__Supplied records__:
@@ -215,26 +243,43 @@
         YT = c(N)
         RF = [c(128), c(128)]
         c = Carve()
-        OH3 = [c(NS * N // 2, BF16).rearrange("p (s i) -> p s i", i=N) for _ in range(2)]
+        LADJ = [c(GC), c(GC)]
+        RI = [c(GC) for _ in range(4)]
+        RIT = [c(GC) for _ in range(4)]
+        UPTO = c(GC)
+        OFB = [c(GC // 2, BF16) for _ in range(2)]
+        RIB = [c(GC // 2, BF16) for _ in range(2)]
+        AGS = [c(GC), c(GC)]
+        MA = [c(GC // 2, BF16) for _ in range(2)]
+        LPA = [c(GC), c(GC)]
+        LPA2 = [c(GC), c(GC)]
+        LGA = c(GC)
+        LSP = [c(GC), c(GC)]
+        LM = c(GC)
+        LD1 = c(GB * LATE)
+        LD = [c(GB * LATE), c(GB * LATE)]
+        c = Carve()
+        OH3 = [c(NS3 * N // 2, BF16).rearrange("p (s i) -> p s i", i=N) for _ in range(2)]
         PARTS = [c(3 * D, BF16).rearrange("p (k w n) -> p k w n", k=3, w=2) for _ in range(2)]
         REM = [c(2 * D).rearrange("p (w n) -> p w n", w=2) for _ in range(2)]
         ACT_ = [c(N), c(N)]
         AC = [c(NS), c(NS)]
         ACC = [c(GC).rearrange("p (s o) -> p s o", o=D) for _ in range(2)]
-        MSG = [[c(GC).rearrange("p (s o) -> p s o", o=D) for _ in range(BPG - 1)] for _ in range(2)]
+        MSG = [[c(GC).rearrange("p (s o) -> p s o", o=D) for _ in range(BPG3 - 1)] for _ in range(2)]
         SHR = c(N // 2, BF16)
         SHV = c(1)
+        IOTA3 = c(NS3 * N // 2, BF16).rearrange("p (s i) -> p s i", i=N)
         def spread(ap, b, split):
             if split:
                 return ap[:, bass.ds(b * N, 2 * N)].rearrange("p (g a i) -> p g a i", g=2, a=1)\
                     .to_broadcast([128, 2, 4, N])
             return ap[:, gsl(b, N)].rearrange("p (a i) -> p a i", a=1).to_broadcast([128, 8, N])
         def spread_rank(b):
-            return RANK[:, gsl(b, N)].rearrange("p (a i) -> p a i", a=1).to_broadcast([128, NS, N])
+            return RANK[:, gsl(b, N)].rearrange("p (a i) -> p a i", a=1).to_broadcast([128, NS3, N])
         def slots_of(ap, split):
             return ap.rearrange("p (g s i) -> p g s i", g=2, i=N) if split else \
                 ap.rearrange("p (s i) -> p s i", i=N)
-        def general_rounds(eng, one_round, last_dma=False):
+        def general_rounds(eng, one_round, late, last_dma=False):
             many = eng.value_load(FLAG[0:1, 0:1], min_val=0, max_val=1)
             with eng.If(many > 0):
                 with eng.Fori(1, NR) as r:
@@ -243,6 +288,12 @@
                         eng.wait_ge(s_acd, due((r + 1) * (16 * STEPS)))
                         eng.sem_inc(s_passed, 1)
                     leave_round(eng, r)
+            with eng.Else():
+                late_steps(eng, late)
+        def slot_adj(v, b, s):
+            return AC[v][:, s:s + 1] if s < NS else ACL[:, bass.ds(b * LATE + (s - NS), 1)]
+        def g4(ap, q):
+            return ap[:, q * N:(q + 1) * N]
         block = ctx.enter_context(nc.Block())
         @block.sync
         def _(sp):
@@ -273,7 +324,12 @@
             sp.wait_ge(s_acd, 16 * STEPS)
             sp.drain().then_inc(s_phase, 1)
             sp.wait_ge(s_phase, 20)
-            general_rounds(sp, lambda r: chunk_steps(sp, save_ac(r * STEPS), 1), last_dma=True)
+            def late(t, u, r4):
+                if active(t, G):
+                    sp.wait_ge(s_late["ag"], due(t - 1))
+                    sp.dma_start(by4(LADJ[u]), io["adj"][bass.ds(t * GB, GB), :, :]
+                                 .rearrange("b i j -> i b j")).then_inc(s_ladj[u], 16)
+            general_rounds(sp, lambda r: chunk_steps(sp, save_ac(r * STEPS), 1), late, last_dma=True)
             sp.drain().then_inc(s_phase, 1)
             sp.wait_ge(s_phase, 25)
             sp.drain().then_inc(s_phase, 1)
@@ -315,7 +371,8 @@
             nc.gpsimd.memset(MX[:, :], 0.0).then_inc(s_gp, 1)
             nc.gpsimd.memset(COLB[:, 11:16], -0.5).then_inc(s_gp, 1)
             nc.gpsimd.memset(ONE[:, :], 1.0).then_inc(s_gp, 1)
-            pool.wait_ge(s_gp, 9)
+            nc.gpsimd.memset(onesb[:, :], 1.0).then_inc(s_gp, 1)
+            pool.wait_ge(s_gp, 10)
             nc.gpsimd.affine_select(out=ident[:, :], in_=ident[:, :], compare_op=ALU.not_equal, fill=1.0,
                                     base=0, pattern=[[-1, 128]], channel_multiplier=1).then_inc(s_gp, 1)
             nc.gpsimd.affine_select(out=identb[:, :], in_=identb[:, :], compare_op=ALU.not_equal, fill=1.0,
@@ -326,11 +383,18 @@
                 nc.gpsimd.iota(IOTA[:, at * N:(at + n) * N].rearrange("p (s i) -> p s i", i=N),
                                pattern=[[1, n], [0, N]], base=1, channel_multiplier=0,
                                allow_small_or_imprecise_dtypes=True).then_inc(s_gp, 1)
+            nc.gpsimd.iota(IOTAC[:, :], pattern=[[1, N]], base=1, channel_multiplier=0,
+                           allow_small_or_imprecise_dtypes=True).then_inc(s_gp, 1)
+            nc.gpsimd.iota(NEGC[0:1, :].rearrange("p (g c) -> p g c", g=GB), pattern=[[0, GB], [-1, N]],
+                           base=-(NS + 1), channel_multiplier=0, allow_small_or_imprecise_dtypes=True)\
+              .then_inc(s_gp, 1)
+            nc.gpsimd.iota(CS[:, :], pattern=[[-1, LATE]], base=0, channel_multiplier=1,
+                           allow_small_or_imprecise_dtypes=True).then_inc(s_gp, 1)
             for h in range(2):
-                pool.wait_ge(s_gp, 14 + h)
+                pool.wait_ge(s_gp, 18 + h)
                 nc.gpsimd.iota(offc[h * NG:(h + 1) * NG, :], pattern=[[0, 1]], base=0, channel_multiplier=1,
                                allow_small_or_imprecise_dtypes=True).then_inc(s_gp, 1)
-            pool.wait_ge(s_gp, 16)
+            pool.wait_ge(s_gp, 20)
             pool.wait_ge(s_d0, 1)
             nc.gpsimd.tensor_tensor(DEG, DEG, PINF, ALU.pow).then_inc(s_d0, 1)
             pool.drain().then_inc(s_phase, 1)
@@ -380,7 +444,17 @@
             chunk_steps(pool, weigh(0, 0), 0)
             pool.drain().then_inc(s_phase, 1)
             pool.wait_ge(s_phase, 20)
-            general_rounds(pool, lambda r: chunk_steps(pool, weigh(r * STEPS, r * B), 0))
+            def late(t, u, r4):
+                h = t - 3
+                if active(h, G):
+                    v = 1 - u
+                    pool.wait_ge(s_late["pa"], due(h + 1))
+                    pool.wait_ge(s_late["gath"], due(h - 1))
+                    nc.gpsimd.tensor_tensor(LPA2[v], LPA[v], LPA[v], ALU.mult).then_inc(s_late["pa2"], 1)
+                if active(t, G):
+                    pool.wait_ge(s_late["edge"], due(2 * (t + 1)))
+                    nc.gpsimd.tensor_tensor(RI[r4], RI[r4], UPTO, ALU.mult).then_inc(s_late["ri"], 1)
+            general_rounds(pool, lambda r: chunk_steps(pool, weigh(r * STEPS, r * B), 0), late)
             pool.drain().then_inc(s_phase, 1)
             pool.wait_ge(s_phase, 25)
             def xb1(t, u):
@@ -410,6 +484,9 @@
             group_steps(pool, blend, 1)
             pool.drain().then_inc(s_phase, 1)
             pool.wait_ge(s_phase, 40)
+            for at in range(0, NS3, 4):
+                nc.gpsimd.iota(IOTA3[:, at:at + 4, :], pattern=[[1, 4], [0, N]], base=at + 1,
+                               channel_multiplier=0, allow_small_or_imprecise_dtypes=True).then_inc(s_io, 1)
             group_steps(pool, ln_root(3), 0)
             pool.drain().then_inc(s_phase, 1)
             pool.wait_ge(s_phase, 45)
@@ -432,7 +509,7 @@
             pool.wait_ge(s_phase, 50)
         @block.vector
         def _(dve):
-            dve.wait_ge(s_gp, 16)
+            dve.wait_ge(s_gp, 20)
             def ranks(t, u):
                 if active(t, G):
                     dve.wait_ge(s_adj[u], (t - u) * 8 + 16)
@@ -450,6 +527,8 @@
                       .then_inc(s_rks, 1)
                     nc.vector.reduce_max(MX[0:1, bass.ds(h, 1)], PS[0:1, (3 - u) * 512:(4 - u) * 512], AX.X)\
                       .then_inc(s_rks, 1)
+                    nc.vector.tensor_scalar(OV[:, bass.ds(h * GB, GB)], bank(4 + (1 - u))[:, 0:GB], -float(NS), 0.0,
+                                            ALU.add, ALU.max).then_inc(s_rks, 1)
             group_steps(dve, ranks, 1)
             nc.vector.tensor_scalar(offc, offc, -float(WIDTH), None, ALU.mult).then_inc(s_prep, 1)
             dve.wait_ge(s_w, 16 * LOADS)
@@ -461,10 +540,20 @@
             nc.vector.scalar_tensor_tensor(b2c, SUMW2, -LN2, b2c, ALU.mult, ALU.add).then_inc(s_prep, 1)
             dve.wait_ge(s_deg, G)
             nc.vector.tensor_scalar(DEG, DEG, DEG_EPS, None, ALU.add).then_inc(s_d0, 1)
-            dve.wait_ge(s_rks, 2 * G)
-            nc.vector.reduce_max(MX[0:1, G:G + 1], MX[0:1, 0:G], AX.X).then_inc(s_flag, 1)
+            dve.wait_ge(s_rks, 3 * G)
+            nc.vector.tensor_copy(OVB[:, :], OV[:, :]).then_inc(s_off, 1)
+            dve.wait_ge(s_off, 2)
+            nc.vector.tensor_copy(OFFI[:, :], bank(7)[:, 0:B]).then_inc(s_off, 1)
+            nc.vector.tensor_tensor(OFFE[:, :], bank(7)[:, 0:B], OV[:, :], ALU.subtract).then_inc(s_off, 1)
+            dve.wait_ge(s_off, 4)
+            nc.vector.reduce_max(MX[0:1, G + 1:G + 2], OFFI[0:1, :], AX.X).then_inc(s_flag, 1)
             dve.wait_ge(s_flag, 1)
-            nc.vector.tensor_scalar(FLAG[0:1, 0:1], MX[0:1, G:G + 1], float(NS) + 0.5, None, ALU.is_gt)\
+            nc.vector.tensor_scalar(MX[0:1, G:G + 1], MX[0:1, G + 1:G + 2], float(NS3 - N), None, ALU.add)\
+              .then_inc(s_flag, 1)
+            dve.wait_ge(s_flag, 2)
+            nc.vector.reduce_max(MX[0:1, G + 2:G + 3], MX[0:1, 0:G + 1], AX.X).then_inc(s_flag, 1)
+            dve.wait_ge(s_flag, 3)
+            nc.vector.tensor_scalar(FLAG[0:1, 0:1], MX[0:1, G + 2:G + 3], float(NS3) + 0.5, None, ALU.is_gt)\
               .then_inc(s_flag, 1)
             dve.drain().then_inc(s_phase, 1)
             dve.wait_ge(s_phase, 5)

__Activity__:
Where in the entries does the word "weigh" occur? Copy out each line that has it.

__Answer section__:
             chunk_steps(pool, weigh(0, 0), 0)
-            general_rounds(pool, lambda r: chunk_steps(pool, weigh(r * STEPS, r * B), 0))
+            general_rounds(pool, lambda r: chunk_steps(pool, weigh(r * STEPS, r * B), 0), late)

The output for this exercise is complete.